第94期

《HOWL》 的全新體驗

比起《揮灑烈愛》、《摩托車日記》、《梅蘭芳》這些重量級的傳記式電影,《HOWL》的九十分鐘顯得單薄許多。儘管捨棄了多數傳記電影鉅細靡遺的生命歷程,這部電影依舊以清晰的主軸、紀錄片式的風格與動畫的輔助,帶觀眾進入美國現代詩人艾倫.金斯堡(Allen Ginsberg)的生命切片,並透過他熾熱的心跳感受1950、60年代舊金山嬉皮放縱情慾與狂想的內心世界。

《HOWL》 的全新體驗

記者 張宇翔 文  2010/12/12

起《揮灑烈愛》、《摩托車日記》、《梅蘭芳》這些重量級的傳記式電影,《HOWL》的九十分鐘顯得單薄許多。儘管捨棄了多數傳記電影鉅細靡遺的生命歷程,這部電影依舊以清晰的主軸、紀錄片式的風格與動畫的輔助,帶觀眾進入美國現代詩人艾倫.金斯堡(Allen Ginsberg)的生命切片,並透過他熾熱的心跳感受1950、60年代舊金山嬉皮放縱情慾與狂想的內心世界。


《HOWL》電影海報,黑白彩色的鮮明對比風格躍然眼前。
(圖片來源/moviesummary.net)

《HOWL》中文譯作嚎囂,為艾倫.金斯堡的詩集,片中的他在酒精的催促與酒吧裡眾人崇拜的目光底下,英雄式的地歌誦著無止盡的性愛、大麻、公路快車、沒有暖氣的公寓等嬉皮生活的場景,讓人立刻聯想到《吉屋出租》裡燃燒鈔票取暖的浪子形象。

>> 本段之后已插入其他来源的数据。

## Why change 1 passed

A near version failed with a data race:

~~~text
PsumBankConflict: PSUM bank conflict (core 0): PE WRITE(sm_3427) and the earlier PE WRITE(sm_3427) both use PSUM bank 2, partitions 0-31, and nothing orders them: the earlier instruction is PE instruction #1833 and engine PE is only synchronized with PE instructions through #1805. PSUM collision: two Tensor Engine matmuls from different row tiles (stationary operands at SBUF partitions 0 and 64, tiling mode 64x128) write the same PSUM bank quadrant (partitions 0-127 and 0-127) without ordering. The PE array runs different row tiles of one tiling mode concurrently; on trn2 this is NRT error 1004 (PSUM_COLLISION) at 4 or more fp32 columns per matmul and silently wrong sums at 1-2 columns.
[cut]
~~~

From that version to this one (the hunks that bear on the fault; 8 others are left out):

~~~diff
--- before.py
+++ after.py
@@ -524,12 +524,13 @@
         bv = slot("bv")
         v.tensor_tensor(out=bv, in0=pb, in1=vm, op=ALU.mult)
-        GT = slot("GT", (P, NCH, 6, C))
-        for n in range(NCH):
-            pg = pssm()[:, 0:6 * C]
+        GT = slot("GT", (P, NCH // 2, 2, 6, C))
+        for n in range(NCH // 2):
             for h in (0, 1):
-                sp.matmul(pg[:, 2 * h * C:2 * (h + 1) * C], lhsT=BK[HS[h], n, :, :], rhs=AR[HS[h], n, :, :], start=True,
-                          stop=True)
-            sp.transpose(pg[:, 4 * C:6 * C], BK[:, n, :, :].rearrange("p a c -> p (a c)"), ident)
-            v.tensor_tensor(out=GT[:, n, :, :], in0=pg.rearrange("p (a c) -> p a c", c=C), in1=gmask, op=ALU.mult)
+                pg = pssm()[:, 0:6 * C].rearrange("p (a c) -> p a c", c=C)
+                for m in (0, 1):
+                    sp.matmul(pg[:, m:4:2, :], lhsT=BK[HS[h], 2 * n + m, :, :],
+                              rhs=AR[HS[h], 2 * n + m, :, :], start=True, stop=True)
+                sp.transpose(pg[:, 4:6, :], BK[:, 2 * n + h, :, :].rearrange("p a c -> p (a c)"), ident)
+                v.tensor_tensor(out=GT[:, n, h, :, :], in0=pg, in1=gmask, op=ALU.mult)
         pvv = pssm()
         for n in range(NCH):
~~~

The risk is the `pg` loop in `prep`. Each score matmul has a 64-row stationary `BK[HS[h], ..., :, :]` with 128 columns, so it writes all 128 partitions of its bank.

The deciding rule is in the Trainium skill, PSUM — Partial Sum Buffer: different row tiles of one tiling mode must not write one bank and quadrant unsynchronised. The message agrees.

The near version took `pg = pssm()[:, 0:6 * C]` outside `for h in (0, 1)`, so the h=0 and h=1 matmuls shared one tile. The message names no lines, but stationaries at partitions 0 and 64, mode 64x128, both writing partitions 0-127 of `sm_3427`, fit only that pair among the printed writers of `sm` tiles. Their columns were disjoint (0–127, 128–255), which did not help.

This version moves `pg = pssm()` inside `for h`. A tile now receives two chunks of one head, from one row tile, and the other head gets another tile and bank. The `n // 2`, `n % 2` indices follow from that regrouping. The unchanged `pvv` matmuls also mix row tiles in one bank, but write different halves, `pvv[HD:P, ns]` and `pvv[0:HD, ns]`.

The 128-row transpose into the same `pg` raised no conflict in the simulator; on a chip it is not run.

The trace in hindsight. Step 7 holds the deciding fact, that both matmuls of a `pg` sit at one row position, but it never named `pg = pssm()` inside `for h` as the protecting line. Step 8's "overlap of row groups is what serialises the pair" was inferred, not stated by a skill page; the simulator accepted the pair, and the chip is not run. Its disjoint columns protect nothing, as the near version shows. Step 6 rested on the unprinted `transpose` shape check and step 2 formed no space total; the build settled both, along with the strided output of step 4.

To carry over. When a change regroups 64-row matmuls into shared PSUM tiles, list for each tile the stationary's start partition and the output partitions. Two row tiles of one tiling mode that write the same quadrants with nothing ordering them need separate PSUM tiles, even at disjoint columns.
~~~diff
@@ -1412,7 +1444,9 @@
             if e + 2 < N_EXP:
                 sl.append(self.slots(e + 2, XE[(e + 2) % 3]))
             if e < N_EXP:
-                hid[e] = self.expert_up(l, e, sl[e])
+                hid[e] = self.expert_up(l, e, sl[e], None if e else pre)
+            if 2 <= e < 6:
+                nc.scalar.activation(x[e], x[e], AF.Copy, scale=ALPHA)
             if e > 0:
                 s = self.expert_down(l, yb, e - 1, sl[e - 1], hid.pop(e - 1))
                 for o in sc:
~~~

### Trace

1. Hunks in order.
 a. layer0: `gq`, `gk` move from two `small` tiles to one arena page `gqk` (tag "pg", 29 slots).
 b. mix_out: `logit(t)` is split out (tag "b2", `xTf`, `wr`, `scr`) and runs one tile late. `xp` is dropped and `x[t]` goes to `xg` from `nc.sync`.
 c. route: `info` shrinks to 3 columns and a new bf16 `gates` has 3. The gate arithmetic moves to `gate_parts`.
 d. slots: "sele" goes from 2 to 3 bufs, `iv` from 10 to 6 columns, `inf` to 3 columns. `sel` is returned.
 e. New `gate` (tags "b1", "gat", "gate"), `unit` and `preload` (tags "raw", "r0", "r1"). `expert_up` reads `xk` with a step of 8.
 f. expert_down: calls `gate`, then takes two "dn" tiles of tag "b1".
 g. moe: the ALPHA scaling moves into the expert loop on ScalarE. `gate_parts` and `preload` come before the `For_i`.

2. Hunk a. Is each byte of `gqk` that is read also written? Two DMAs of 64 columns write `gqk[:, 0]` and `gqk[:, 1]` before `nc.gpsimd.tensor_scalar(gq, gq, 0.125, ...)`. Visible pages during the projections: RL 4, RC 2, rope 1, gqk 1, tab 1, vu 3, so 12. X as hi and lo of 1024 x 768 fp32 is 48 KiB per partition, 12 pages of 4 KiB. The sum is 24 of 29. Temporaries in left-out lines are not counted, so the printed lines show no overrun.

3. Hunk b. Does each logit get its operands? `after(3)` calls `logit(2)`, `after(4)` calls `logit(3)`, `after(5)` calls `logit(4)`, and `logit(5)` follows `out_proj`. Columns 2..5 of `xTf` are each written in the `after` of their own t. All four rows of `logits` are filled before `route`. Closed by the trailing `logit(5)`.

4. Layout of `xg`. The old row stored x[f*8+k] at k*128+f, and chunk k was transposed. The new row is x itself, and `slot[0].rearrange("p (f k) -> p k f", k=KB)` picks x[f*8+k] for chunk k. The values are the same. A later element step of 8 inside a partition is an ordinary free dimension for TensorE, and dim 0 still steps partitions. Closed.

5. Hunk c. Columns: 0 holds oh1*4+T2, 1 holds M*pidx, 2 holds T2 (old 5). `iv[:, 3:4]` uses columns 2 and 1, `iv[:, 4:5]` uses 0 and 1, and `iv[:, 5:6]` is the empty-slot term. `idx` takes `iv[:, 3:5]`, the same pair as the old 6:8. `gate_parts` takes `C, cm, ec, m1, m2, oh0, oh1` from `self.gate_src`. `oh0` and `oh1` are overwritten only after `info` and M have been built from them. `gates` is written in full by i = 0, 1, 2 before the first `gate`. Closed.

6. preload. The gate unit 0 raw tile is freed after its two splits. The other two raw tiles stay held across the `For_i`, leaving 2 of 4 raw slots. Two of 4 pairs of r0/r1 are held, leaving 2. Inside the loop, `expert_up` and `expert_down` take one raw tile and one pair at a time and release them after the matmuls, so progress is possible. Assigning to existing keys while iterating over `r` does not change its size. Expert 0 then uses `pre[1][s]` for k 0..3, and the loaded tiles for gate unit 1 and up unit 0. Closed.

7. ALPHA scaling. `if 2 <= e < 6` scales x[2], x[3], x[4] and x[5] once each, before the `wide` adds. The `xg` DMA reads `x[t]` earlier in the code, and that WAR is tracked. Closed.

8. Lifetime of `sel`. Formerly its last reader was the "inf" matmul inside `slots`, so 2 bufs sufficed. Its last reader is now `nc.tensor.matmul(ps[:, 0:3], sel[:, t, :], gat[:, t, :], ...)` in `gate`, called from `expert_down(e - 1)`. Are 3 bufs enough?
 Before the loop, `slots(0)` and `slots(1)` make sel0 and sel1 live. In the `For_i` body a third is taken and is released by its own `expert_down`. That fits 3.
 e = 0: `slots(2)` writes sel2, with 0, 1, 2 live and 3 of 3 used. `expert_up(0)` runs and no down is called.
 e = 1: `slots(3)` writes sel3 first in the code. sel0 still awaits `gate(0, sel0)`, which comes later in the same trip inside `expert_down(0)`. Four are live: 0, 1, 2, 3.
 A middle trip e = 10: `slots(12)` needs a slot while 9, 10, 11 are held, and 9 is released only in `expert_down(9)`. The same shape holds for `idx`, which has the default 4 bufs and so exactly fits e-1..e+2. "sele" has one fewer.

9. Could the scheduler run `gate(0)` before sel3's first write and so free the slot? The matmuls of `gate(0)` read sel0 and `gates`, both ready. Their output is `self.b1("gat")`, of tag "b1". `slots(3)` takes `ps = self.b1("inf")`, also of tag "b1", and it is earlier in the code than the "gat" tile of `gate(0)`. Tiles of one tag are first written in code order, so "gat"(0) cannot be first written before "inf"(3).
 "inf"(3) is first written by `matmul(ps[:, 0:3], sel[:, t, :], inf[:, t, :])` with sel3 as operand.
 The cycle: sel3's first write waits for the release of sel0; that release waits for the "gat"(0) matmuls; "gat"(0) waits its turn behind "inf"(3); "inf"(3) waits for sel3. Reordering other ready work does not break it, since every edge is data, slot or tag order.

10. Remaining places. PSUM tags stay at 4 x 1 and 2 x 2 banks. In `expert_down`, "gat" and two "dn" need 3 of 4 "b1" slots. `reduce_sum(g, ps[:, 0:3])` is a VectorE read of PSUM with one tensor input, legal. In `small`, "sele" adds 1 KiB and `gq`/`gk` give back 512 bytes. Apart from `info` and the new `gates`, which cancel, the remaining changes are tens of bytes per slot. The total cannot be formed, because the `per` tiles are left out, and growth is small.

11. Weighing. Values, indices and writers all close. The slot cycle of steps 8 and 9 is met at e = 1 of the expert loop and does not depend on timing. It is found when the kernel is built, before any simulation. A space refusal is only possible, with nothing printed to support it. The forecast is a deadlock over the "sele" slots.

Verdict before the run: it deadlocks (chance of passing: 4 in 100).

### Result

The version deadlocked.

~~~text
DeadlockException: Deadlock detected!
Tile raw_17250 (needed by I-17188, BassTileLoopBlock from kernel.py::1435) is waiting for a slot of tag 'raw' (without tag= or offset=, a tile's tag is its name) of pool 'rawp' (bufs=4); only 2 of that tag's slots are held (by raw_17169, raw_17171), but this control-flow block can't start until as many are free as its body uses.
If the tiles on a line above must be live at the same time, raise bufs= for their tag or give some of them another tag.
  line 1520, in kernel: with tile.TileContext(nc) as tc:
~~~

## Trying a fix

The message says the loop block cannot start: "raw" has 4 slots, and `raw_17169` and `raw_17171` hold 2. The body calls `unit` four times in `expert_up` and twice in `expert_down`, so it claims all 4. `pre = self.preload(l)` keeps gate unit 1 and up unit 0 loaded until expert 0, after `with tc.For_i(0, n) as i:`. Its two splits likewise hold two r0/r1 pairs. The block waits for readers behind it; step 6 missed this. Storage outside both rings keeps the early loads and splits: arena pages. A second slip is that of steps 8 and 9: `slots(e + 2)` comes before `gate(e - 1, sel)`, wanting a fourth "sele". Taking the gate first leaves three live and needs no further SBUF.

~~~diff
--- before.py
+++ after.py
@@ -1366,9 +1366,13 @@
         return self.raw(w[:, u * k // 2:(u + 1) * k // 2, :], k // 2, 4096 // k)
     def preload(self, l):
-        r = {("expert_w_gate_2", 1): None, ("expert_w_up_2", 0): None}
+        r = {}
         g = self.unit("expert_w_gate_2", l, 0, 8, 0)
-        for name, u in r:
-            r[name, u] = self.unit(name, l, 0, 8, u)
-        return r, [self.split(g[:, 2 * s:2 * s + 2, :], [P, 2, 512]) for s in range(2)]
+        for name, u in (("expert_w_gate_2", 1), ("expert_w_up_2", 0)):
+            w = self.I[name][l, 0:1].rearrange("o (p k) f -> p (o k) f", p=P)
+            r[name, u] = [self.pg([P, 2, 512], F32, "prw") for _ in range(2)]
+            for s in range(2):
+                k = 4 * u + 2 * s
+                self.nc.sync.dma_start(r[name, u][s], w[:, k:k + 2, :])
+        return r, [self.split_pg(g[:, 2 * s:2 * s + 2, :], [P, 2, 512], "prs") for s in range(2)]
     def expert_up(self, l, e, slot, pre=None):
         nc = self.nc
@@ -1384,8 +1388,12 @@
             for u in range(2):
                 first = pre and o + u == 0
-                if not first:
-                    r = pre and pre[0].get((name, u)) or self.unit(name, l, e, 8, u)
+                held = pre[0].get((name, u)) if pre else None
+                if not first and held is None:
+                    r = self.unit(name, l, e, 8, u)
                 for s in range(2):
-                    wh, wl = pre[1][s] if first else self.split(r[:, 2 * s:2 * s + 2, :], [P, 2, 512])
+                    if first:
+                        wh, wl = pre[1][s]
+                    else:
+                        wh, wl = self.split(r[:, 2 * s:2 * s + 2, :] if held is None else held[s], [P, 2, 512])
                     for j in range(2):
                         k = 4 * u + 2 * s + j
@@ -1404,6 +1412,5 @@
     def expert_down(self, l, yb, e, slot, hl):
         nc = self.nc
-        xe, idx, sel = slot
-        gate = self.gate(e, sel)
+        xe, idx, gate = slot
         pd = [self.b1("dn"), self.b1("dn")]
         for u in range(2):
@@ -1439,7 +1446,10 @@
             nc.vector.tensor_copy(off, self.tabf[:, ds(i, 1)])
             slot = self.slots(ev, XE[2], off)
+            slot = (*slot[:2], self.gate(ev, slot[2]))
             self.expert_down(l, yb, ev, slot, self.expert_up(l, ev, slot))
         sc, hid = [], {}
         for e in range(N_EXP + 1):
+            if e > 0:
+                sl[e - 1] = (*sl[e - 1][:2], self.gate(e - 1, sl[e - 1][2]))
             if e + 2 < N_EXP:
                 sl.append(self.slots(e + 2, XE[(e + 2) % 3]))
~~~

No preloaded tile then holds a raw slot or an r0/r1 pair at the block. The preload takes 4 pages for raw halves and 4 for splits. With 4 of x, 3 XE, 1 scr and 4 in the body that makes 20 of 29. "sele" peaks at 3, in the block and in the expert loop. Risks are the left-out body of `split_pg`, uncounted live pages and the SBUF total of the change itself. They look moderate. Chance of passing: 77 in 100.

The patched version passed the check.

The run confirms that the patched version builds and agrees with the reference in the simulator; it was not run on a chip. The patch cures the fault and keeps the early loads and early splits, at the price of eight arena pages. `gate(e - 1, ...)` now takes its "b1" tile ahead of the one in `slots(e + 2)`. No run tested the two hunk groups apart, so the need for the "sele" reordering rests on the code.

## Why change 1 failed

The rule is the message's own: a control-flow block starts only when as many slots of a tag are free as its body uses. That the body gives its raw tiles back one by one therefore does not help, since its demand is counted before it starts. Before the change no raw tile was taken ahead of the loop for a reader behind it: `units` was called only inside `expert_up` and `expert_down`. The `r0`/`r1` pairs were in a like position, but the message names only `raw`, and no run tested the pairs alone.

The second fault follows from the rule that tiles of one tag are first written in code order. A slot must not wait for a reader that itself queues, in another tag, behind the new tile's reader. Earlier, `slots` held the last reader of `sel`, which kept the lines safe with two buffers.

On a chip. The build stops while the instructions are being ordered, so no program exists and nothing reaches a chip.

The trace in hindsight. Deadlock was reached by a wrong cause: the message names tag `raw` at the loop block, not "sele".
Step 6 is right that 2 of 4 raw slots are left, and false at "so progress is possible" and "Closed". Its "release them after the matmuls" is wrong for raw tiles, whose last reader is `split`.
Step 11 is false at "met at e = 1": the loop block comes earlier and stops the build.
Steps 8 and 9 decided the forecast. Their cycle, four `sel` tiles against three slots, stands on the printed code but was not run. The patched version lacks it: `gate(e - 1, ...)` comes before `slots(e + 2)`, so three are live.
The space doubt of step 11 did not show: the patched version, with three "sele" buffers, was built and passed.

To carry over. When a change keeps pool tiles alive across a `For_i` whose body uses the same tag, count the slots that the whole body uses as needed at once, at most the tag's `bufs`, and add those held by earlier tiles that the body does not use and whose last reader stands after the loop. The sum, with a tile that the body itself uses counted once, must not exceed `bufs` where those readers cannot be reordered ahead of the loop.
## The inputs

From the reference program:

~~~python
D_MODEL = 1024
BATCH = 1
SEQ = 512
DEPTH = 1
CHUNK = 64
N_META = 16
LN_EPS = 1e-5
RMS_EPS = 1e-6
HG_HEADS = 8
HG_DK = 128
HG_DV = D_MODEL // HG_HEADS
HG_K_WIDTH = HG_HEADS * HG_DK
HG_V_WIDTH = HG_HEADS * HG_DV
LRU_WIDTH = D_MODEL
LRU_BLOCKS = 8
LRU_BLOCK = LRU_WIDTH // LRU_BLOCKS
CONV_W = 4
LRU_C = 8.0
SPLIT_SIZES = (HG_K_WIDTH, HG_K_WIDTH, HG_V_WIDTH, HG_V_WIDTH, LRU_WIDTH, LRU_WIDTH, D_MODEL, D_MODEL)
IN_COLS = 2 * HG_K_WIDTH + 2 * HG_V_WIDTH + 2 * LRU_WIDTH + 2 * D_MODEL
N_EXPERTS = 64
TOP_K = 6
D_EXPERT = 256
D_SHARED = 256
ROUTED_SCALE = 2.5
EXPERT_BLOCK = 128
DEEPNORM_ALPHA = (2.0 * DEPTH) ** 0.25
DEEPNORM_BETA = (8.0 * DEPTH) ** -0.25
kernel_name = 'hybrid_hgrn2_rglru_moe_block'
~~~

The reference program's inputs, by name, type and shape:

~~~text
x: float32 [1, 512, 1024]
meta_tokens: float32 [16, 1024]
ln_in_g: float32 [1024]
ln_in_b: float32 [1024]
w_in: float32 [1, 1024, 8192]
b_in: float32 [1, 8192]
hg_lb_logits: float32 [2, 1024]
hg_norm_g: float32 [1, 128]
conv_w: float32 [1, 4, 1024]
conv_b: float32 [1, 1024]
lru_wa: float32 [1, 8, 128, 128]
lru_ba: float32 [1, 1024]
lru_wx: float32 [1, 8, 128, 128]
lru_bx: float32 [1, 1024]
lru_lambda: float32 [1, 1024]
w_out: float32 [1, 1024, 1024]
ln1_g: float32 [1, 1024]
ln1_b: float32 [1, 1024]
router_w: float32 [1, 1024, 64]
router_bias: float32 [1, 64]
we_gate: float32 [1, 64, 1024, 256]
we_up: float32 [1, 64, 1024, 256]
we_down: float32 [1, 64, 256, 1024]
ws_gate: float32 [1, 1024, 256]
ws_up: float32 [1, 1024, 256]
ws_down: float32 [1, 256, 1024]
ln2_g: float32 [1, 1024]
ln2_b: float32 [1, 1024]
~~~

除了台下的眼神與艾倫帥氣的膠框眼鏡外,詩句隨著激情的朗讀飛馳,從艾倫濃密的捲髮中,流暢剪進看似和刻意製作的黑白片場景不太搭調的,美式漫畫風的動畫,用誇張剪影與鋒利輪廓這些美式漫畫的元素,反而將詩中過於暴露的性愛與憤世嫉俗修飾成人人得以接受的隱喻,可以說是一種巧思,也可以說是一種對詩作本身的諷刺,間接承認了這本詩集取材過於淫穢。

 

紀錄片式訪談 既真實又虛擬

訪談場景交織以虛擬的生活鏡頭,是飾演艾倫的詹姆斯.法蘭克(James Franco)除了揮舞詩稿和敲打字機以外要做的事,導演勞勃.伊普斯汀(Rob Epstein)和傑佛瑞.佛瑞德曼(Jeffrey Friedman)把紀錄片給觀眾的印象直接帶進了劇情裡,詹姆斯.法蘭克一邊穿著睡袍煮菜抽菸,講到激動時比手畫腳,激情褪去後又頹然埋入沙發裡吞雲吐霧,不經意地透露出了兩位導演對紀錄片的見解,訪談內容也是我們習慣於在任何一個作家口中聽到的,對作品的自剖自白,對時代的見解,在片中艾倫以「根本沒有『垮掉的一代』(Beat Generation)」做結時,也讓人突然驚覺:其實根本沒有這些訪談。事實上,艾倫本人只以禿頭老人的形象出現在片尾不到十秒而已,猶記得美國某段時期的傳記電影好像都會這麼做。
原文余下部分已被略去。